:: Your assignment ::
Output only the stretch of the listing that starts at the line containing "L0_attn_W_q: float32 [256, 256]" and ends at the line containing "## What to carry to other kernels", reproduced exactly with both ends.

:: Data to use ::
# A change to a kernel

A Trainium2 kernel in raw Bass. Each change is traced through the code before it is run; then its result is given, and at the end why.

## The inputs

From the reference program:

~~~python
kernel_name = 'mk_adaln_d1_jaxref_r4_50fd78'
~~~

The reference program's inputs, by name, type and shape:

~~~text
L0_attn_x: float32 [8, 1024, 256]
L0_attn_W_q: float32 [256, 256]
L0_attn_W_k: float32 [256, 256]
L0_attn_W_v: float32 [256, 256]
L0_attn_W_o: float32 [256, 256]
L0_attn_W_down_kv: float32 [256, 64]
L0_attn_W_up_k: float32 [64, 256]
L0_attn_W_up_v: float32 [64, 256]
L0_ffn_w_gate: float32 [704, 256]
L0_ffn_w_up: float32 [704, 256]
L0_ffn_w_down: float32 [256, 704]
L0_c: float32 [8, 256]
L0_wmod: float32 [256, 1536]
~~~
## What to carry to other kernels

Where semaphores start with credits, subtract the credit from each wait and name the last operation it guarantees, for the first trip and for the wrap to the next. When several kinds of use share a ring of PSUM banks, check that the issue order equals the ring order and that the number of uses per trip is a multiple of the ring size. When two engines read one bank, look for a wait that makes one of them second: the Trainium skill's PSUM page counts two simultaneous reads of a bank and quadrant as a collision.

==

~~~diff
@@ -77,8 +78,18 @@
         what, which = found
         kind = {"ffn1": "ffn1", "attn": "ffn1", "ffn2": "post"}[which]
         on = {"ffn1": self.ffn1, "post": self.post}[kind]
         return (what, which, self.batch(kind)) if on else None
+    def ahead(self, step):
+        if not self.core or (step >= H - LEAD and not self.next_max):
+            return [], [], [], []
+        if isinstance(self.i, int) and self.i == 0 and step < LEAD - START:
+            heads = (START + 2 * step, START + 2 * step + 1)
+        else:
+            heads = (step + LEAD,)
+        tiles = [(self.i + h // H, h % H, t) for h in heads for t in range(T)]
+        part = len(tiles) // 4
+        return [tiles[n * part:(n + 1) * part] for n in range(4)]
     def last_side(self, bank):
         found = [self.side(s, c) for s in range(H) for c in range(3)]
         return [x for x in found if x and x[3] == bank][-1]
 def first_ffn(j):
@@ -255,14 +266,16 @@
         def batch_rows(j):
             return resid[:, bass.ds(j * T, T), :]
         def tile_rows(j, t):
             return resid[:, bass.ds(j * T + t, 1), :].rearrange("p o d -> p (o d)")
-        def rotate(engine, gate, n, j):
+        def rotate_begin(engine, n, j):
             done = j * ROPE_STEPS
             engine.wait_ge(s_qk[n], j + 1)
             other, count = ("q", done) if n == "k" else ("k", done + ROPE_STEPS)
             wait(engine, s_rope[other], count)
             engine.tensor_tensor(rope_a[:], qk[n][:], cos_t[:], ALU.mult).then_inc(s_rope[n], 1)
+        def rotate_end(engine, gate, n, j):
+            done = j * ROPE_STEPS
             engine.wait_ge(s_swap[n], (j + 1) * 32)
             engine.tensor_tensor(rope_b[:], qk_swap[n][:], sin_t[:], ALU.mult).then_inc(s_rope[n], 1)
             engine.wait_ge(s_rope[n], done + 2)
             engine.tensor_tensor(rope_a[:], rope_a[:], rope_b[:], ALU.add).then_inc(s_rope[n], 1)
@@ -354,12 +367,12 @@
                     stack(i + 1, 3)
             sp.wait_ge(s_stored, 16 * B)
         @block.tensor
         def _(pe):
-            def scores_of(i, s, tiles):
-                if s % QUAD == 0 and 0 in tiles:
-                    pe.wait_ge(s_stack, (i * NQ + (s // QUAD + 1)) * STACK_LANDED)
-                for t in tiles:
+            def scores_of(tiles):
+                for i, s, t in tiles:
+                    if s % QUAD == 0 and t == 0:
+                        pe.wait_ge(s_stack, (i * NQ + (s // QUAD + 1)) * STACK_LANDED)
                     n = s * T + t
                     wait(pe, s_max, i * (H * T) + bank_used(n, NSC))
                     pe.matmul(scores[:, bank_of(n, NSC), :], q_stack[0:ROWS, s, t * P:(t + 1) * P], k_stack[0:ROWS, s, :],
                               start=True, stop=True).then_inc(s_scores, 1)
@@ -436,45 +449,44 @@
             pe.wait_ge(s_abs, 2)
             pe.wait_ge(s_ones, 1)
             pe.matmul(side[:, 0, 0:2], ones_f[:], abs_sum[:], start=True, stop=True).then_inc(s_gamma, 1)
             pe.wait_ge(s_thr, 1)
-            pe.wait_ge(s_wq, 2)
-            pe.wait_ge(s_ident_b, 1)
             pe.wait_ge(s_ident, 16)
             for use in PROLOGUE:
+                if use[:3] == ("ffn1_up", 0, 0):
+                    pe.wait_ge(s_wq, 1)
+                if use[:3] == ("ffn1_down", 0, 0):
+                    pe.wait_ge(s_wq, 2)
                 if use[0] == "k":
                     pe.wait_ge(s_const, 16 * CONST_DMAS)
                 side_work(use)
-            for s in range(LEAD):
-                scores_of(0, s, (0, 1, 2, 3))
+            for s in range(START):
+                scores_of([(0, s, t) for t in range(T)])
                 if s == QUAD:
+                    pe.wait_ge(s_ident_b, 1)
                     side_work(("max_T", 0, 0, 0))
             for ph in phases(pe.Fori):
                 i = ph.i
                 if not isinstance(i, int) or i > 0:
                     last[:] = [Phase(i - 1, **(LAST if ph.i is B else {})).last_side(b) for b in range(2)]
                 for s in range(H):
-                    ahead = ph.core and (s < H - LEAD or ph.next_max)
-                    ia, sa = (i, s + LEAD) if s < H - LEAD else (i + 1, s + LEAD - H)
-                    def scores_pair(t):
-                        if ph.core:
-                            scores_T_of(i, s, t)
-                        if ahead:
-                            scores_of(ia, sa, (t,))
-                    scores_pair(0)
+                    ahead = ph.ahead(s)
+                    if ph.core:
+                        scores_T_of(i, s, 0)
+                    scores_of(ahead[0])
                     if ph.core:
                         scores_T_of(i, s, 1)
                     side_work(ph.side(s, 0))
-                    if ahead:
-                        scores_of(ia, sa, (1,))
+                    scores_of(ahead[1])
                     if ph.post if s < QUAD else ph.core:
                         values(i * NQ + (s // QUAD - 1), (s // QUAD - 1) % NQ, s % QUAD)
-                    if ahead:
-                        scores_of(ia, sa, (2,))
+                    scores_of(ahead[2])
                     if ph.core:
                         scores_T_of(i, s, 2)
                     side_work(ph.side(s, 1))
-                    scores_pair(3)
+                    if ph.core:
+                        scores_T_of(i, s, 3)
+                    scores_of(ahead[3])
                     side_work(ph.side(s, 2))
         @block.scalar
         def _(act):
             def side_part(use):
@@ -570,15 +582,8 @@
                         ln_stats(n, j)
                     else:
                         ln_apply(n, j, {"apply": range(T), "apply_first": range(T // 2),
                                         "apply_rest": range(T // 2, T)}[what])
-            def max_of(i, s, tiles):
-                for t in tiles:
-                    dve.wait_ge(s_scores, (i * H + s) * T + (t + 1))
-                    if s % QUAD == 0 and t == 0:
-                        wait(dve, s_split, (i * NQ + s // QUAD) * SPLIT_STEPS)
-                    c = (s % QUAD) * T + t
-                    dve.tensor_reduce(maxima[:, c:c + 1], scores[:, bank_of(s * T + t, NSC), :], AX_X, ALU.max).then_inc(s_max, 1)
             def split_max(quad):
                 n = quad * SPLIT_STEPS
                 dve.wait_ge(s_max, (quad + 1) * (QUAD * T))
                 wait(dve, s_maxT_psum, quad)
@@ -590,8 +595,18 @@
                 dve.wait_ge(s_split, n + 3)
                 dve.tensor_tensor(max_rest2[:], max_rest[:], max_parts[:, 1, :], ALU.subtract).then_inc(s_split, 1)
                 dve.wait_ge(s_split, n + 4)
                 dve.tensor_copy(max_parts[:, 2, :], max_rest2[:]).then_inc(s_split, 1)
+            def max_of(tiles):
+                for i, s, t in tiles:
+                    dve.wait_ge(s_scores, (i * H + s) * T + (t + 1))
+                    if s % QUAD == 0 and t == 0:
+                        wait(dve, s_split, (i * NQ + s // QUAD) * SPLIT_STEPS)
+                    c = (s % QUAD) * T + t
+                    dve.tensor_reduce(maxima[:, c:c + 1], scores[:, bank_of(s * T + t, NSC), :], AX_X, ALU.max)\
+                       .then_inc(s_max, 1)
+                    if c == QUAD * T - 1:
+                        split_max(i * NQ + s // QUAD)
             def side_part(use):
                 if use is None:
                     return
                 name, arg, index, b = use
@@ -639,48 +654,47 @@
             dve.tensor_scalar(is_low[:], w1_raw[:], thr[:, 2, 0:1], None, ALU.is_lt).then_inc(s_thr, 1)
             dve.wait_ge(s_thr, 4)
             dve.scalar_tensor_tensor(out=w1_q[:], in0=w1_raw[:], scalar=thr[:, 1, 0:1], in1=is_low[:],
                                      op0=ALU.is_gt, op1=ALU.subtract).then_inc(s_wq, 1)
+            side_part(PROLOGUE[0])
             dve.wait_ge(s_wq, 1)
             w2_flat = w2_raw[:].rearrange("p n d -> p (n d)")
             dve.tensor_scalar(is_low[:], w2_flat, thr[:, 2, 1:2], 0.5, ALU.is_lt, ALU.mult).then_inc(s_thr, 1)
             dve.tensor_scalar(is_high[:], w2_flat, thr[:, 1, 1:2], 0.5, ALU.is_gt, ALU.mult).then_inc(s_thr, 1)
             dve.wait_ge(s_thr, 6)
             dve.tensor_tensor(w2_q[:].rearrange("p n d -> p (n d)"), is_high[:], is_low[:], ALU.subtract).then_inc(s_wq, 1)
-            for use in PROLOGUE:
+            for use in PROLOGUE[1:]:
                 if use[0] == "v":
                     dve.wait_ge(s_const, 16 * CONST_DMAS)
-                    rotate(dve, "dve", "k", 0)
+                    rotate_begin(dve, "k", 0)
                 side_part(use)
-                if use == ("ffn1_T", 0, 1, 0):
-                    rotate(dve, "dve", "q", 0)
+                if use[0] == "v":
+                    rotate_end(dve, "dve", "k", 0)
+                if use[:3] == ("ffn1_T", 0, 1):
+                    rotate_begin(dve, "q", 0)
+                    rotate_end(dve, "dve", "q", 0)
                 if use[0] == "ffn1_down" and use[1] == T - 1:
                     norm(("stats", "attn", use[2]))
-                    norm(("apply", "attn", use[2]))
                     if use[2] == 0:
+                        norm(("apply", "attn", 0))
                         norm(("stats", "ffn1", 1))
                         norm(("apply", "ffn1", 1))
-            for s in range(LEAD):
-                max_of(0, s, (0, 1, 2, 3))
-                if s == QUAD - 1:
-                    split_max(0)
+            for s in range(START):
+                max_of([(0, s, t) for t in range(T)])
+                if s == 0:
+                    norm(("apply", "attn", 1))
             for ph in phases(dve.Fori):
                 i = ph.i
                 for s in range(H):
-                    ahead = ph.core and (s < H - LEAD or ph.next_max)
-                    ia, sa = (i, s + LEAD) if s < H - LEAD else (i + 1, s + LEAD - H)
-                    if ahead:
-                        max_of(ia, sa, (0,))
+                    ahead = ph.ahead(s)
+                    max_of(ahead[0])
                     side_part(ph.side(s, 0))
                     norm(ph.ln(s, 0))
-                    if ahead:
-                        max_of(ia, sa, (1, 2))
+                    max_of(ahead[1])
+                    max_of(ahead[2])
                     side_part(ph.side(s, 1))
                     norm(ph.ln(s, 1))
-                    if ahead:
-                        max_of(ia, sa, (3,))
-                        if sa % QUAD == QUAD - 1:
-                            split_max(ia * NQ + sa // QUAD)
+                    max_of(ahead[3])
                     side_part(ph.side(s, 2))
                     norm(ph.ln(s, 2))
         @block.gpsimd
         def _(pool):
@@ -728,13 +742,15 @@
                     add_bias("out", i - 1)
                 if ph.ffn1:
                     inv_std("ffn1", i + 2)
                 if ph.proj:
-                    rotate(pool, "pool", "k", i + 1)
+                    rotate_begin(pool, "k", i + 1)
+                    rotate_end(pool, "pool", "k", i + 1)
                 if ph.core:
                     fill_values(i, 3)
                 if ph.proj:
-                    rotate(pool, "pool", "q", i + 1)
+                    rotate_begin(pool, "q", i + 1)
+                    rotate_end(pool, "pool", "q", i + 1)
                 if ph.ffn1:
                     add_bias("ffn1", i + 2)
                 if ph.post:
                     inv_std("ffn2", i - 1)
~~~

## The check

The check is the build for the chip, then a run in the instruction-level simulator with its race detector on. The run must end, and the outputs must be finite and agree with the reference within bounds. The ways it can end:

:: Solution for this task ::
L0_attn_W_q: float32 [256, 256]
L0_attn_W_k: float32 [256, 256]
L0_attn_W_v: float32 [256, 256]
L0_attn_W_o: float32 [256, 256]
L0_attn_W_down_kv: float32 [256, 64]
L0_attn_W_up_k: float32 [64, 256]
L0_attn_W_up_v: float32 [64, 256]
L0_ffn_w_gate: float32 [704, 256]
L0_ffn_w_up: float32 [704, 256]
L0_ffn_w_down: float32 [256, 704]
L0_c: float32 [8, 256]
L0_wmod: float32 [256, 1536]
~~~
## What to carry to other kernels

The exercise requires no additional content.